Problem
The answer is a number and nothing else: the count of lines in these entries containing the word "stat".

[Start of section]

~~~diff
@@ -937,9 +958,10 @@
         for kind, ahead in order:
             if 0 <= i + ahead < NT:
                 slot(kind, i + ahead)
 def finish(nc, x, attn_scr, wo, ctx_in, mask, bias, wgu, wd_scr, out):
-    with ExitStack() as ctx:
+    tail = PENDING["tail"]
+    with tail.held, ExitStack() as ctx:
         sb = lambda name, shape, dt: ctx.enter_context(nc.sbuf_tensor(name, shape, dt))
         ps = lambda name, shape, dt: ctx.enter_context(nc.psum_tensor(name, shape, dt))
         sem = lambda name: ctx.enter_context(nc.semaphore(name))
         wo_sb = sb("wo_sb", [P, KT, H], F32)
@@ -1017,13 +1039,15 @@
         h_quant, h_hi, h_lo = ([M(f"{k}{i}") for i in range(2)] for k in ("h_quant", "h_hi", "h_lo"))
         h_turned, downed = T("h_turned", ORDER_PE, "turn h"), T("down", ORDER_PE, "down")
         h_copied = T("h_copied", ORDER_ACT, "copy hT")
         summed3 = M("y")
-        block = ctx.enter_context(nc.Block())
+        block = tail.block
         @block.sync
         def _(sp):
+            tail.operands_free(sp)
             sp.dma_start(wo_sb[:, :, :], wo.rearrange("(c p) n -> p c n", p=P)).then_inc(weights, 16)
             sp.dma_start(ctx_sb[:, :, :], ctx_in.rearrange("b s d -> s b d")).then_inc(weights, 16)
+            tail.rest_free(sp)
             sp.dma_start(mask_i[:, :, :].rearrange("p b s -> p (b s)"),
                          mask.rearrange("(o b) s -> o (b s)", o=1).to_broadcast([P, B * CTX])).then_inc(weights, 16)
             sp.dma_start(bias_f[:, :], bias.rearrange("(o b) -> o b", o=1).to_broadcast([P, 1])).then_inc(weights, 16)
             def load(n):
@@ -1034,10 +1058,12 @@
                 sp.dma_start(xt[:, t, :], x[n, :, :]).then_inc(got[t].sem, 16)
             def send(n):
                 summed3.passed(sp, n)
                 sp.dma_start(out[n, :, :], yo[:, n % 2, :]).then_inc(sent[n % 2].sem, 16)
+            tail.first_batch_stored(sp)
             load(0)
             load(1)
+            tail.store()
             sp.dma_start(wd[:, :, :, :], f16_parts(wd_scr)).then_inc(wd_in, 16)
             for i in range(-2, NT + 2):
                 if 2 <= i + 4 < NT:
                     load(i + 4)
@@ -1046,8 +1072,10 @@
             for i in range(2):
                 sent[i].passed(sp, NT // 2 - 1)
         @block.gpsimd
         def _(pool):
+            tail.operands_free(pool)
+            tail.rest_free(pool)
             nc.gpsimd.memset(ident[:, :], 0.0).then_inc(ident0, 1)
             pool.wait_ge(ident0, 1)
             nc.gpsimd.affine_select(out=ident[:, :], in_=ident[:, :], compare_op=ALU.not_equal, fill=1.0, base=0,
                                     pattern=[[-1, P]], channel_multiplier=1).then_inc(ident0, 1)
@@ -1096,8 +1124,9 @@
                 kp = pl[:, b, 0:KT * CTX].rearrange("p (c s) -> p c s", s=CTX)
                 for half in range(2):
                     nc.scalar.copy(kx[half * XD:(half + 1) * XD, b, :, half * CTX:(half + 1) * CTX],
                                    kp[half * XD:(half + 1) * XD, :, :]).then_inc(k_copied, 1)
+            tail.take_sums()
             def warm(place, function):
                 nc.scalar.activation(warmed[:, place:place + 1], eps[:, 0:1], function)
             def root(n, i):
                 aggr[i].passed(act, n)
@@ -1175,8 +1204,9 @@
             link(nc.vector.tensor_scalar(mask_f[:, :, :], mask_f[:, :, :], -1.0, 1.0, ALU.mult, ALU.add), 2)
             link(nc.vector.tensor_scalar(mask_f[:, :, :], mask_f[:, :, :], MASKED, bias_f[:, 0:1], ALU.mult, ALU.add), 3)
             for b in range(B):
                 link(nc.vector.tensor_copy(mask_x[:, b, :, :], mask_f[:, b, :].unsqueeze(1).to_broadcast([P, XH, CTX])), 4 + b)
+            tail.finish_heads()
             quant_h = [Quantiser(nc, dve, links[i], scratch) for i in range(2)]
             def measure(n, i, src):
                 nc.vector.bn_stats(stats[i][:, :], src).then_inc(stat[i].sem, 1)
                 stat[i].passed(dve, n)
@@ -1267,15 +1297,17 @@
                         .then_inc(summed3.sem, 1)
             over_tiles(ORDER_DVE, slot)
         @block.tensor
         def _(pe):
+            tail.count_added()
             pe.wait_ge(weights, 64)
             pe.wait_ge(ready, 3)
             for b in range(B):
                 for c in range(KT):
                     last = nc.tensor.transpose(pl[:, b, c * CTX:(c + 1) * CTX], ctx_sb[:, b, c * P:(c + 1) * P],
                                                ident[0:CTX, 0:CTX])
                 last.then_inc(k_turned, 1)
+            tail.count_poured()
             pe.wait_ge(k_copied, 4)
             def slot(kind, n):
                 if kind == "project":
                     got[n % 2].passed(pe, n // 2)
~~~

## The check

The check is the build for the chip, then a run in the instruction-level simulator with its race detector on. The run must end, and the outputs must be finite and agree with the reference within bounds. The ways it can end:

[End of section]

Answer box
2